* What to do
Tally every line below where "bass" appears, then report the total alone.

Top of Extracted records

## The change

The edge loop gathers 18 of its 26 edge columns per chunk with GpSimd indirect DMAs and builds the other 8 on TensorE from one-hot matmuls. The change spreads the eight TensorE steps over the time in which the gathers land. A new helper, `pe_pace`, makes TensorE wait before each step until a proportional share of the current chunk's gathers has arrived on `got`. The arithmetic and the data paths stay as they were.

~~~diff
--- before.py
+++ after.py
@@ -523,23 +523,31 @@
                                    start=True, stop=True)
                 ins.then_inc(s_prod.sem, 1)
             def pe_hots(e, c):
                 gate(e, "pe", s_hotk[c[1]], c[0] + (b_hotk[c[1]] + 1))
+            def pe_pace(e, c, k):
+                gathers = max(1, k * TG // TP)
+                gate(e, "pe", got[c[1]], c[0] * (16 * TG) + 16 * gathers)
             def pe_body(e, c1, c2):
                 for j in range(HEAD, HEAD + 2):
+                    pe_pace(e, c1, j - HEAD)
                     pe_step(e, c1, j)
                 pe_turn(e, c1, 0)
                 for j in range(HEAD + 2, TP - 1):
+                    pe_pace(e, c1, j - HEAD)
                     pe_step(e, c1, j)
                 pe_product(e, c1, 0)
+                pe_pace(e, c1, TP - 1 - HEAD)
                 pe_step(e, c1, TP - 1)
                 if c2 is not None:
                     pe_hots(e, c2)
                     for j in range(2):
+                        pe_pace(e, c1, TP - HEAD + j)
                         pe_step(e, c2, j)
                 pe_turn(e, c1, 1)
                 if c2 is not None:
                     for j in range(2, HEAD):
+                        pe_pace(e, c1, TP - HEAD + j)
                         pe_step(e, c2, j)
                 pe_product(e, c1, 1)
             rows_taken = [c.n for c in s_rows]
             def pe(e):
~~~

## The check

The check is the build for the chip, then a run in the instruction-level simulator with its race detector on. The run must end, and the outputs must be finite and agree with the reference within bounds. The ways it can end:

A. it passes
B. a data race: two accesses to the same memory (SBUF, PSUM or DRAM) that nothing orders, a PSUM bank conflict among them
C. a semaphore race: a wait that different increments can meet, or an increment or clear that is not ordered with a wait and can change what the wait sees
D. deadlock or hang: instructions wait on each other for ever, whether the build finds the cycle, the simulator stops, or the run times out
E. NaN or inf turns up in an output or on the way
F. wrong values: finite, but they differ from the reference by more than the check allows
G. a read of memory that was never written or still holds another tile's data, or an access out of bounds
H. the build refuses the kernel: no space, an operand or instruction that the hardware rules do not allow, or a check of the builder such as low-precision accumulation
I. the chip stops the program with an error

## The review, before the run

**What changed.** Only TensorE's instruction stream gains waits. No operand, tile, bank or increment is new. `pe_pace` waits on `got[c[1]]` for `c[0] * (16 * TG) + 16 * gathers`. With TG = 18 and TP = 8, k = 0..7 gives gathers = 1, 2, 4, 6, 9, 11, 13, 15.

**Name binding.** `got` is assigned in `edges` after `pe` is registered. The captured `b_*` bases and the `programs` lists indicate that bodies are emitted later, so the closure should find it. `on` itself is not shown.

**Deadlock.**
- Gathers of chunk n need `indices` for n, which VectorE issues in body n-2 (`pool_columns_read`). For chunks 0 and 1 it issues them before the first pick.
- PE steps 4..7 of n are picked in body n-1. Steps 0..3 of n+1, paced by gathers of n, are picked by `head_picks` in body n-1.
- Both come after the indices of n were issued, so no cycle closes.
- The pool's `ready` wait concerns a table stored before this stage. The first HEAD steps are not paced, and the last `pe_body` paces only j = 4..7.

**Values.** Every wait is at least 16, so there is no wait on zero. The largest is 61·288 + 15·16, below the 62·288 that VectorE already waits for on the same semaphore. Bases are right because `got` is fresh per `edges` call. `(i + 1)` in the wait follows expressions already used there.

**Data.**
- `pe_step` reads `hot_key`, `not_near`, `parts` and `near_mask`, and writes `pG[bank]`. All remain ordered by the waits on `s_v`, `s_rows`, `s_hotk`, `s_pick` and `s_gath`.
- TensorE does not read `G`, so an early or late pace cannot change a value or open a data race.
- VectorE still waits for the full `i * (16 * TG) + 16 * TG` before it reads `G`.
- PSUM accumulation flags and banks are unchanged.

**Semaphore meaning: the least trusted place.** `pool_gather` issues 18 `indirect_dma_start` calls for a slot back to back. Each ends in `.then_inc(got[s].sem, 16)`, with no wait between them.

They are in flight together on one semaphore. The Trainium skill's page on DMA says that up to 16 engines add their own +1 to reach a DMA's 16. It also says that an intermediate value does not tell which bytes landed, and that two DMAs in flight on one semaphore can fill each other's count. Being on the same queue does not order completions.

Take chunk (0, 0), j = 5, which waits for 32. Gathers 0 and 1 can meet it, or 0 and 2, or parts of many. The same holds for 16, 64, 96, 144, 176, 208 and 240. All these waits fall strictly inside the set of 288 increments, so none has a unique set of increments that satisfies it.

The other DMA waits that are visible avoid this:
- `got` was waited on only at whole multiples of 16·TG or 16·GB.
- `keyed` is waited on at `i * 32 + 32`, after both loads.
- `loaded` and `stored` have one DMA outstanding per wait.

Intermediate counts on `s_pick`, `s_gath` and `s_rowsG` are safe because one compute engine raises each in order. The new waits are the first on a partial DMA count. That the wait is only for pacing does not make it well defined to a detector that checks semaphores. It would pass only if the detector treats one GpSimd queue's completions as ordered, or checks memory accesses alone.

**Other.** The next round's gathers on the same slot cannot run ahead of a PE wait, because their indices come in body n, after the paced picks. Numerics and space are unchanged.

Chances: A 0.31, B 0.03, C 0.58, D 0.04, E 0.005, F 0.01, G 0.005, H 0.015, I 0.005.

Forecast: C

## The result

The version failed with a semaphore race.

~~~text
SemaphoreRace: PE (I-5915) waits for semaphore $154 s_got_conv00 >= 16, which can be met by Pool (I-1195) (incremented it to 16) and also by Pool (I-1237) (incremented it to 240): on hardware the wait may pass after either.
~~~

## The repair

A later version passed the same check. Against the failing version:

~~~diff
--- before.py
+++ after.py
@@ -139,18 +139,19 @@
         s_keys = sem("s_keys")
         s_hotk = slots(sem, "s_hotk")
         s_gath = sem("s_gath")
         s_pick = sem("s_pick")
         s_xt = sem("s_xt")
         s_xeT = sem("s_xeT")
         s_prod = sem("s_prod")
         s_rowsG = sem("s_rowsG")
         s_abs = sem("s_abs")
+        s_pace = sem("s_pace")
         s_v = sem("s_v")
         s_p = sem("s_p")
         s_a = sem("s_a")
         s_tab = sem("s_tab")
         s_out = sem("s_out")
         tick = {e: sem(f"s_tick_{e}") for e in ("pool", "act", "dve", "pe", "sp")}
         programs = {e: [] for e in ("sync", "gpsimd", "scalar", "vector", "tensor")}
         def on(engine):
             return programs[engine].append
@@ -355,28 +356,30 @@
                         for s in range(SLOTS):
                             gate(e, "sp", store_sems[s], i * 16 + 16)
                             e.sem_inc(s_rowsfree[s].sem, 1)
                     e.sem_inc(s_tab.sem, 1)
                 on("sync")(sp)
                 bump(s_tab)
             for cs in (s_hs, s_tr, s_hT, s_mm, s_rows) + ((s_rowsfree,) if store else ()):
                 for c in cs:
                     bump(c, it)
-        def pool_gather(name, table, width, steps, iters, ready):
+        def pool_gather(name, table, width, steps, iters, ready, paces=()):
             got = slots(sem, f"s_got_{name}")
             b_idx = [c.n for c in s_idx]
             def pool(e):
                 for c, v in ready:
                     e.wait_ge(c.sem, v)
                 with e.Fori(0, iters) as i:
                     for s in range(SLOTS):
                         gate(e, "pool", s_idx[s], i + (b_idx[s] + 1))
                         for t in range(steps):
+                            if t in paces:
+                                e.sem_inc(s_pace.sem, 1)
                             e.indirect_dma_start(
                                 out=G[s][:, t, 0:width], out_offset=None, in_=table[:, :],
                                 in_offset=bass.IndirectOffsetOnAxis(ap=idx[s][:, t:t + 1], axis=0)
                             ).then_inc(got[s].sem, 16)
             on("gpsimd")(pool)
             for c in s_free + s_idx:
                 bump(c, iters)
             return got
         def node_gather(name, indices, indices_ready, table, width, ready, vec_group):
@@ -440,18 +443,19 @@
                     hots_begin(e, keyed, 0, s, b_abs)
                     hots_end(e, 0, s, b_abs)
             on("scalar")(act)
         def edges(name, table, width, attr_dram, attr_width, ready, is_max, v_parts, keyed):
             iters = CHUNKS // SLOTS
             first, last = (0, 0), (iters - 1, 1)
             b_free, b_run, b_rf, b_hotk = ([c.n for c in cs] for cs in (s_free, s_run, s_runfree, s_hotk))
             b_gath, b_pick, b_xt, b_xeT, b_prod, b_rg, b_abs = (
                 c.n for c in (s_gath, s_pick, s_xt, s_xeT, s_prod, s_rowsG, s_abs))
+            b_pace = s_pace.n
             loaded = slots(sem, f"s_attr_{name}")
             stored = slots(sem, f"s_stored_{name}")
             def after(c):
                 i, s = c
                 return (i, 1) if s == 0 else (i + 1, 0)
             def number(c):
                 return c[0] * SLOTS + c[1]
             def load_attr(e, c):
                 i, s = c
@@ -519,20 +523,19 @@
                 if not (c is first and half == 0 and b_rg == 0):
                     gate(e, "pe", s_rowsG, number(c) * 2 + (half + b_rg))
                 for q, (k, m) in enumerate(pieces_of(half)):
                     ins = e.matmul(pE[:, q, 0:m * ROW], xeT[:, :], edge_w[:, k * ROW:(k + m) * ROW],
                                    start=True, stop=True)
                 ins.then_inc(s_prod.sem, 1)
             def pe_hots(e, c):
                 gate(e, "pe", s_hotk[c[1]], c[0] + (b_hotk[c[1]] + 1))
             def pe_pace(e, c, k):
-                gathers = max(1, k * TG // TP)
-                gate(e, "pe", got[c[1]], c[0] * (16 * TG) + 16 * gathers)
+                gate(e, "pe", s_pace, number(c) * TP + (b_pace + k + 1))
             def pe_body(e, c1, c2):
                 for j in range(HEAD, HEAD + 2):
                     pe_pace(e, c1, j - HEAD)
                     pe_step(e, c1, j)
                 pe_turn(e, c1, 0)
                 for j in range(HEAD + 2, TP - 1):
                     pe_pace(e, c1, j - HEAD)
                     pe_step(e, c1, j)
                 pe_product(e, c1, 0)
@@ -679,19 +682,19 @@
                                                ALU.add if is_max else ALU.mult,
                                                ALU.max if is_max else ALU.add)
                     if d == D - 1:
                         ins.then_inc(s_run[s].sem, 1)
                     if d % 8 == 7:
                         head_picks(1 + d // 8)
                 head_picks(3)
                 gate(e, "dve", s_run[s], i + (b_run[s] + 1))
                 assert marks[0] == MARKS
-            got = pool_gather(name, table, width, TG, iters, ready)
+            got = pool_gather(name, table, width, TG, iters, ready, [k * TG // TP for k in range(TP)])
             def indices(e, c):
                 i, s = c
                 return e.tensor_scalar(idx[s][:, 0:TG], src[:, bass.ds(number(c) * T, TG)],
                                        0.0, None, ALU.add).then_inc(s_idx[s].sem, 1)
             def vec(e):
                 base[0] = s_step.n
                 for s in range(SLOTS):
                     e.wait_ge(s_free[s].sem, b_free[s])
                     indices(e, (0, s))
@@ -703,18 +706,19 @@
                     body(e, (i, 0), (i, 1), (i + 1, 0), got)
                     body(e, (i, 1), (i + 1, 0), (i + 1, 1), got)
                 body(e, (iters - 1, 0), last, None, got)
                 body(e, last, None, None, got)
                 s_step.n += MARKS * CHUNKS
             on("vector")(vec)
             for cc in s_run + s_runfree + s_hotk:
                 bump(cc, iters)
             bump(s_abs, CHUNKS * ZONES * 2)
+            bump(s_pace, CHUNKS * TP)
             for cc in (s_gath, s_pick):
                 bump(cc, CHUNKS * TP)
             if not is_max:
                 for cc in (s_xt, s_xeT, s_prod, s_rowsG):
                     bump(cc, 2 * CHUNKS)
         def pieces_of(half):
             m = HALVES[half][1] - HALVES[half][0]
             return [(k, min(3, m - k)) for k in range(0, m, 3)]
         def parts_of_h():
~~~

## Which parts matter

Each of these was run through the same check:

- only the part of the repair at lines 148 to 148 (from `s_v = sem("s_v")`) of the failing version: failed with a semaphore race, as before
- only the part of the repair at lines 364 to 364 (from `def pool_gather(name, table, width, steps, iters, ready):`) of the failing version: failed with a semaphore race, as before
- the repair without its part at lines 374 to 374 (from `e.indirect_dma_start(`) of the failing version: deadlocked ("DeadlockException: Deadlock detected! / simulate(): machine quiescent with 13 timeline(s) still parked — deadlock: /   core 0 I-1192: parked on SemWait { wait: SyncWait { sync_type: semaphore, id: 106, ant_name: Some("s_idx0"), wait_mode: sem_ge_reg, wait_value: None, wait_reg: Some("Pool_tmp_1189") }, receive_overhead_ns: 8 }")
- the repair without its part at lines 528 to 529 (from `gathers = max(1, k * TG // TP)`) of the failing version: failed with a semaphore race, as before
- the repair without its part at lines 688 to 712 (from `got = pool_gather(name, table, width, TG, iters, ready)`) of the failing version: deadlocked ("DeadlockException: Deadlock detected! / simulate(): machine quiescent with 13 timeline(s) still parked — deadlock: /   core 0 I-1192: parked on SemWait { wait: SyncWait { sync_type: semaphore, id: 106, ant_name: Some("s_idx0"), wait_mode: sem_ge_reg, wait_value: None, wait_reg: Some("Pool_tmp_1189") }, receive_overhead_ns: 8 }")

Bottom of Extracted records

* Solution to this exercise
2